“The major issue with Unir’s Lot 4 is called D. João II. It’s not the operator Transportes Beira Douro,” stated Gabriel Couto, manager of the operator wholly owned by Auto Viação Feirense, for which he is also the manager.
The leader of the company operating Lot 4 of Unir emphasizes that “there are four million validations per year” at the D. João II interface, which connects buses to the Yellow Line of the Porto Metro, but “the truth is that there are no conditions.”
“During peak hours, the metro passes, and the traffic lights all turn red, and before they turn green again, another metro arrives. Two metros come consecutively, unload passengers, and the buses, instead of transporting the people, are stuck at the lights waiting to move,” observes Gabriel Couto.
The manager reports that “it takes 15/20 minutes to arrive from their point of origin to D. João II by metro, and then they stand there for 15 or 20 minutes looking at the bus 300 meters away, but it’s not moving and not picking up the people.”
According to Couto, the solution would be to prevent the buses from crossing the metro line at the traffic light north of the D. João II metro station (towards Porto) and instead have them stop under the buildings, guiding them to the interface on the shared boarding platform with the metro, crossing the line south of the station (towards Santo Ovídio) with a new bus-only crossing.
When asked about the negative perception of Unir service in Gaia and Espinho, Gabriel Couto concedes that the company “hasn’t done everything” possible to counteract it, acknowledging that “a person waiting 15 minutes for the bus to cover 300 meters will say the bus is late.”
However, he believes that the responsibility “should not solely fall on the operator” as it’s impossible to remove “all vehicles from the front so people can board the bus,” arguing that in August, with less traffic, the service “worked like clockwork.”
For Gabriel Couto, “the problem is when school starts, the pressure increases, and when the rains begin, the pressure mounts even more, and the buses don’t flow,” and “without flow, there is no solution.”

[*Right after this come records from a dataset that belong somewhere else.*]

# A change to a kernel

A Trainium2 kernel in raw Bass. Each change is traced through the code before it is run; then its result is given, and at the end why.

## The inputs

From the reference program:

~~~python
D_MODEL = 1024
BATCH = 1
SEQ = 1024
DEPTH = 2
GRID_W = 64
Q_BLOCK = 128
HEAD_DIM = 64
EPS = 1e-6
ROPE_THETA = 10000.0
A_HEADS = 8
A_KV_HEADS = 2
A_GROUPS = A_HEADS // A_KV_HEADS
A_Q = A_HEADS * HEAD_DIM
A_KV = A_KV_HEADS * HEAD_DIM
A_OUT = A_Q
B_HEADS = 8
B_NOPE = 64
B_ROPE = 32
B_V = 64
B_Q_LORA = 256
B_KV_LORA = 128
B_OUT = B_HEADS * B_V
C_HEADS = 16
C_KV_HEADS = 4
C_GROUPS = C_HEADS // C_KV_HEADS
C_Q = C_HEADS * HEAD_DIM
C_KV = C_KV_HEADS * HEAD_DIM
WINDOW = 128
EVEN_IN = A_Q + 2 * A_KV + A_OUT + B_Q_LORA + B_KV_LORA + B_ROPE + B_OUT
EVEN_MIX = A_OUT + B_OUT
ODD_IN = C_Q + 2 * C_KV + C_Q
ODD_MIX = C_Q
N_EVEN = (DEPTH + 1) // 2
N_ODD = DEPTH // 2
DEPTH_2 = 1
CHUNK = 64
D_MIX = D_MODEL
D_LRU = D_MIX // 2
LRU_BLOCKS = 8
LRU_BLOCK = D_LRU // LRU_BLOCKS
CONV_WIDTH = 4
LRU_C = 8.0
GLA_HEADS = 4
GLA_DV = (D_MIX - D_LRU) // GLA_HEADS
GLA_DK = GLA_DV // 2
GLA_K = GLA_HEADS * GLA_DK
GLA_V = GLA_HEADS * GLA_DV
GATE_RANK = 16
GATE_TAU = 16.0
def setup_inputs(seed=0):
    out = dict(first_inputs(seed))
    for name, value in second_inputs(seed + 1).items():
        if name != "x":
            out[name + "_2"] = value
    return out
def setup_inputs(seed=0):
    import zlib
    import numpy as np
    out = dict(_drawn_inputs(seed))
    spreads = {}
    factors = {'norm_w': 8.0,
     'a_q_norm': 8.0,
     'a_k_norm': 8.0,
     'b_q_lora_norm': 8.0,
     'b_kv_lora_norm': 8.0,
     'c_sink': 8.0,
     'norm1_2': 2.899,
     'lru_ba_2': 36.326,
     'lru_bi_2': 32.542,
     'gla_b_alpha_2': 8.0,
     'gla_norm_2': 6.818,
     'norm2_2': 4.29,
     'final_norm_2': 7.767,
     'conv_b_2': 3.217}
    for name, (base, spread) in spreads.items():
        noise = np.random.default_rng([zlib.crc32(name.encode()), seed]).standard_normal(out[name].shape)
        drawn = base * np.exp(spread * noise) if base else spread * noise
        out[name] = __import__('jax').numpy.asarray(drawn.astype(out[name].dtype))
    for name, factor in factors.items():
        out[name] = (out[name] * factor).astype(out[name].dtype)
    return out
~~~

“Adding more buses or increasing frequencies won’t help if the buses don’t flow smoothly,” he stresses, admitting that “this pressures people into thinking things don’t work well” and “creates a lot of discomfort.”
According to him, Transportes Beira Douro is actually executing over 98% of scheduled services, with non-compliance due to “blocked roads” or “traffic.”

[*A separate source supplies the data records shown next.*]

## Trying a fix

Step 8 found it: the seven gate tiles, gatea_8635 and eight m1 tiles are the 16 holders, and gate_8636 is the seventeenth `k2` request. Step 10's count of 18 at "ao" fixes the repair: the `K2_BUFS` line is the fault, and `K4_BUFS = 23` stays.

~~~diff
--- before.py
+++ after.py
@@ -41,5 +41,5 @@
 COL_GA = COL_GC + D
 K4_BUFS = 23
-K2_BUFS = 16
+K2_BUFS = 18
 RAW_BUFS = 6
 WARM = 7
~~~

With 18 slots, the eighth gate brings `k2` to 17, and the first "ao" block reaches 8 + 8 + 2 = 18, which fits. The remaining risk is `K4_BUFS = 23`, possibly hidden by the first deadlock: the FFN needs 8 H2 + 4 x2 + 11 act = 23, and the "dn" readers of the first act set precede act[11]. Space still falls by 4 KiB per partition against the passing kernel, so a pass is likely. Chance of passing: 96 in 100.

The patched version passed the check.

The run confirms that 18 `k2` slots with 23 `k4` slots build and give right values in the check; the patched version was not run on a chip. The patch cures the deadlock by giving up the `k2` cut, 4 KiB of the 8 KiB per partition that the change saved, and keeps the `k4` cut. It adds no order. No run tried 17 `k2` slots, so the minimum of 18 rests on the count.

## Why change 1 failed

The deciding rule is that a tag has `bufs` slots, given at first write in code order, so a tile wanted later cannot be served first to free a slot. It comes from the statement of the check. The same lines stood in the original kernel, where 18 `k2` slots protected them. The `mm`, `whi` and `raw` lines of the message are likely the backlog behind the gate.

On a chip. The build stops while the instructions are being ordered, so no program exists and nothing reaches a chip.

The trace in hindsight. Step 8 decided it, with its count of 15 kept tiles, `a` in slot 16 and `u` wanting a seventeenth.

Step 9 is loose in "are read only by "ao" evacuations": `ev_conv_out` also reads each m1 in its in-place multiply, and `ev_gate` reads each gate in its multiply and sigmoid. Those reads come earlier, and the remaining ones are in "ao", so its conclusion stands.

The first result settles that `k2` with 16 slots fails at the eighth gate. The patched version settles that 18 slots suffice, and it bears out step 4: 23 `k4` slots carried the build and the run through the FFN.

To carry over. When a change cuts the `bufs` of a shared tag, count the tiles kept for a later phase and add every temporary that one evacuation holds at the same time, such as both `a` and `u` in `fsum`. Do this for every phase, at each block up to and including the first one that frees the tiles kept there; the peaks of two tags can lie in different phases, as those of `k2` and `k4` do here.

“We send 100% of our production onto the road daily. That is, every day, we schedule all our shifts either the day before or prior. However, on the actual day, we face incidents, breakdowns, accidents. And our level of non-compliance is under 2%,” he mentioned.
He also notes that the company “executes 350 hours per day outside of scheduled service amplitudes [start and end],” and while the contract stipulated 91 routes, Transportes Beira Douro operates 151, increasing passengers by 5% this year, and 15% at the start of the school year compared to last year.
At the beginning of the school term, Gabriel Couto assures that “the only lot out of the nine metropolitan areas [four in Lisbon and five in Porto] that experienced no incidents at the school year’s start was Lot 4 of Unir.”
The manager also mentions that the operation stabilized in May 2024, despite “many failures in schedule publication” until the end of that year, extending even into 2025, something that “creates a lot of confusion for people.”
He also admits that recruiting and retaining drivers is “the biggest challenge” for Transportes Beira Douro, with 50 newly hired drivers leaving for the Unir operation only in May 2024, a problem that began to be resolved in May this year and is “no longer a structural issue,” although about 30 drivers are still needed, especially to cover weekends and holiday periods.
Regarding the lack of information on buses, which often still use A4 sheets to indicate the destination instead of digital displays, he acknowledges that the company has “somewhat neglected” this aspect for the sake of delivering transport services, a task the company will “develop in the coming months” with drivers, who “don’t always turn them on, sometimes because they swap buses and don’t know how to operate” the new one.
He indicated that they already have internal capacity to know the exact location of each bus at any time via GPS, within a fleet comprising 170 buses, 26 electric, and 80 running on natural gas, with the remainder diesel-powered.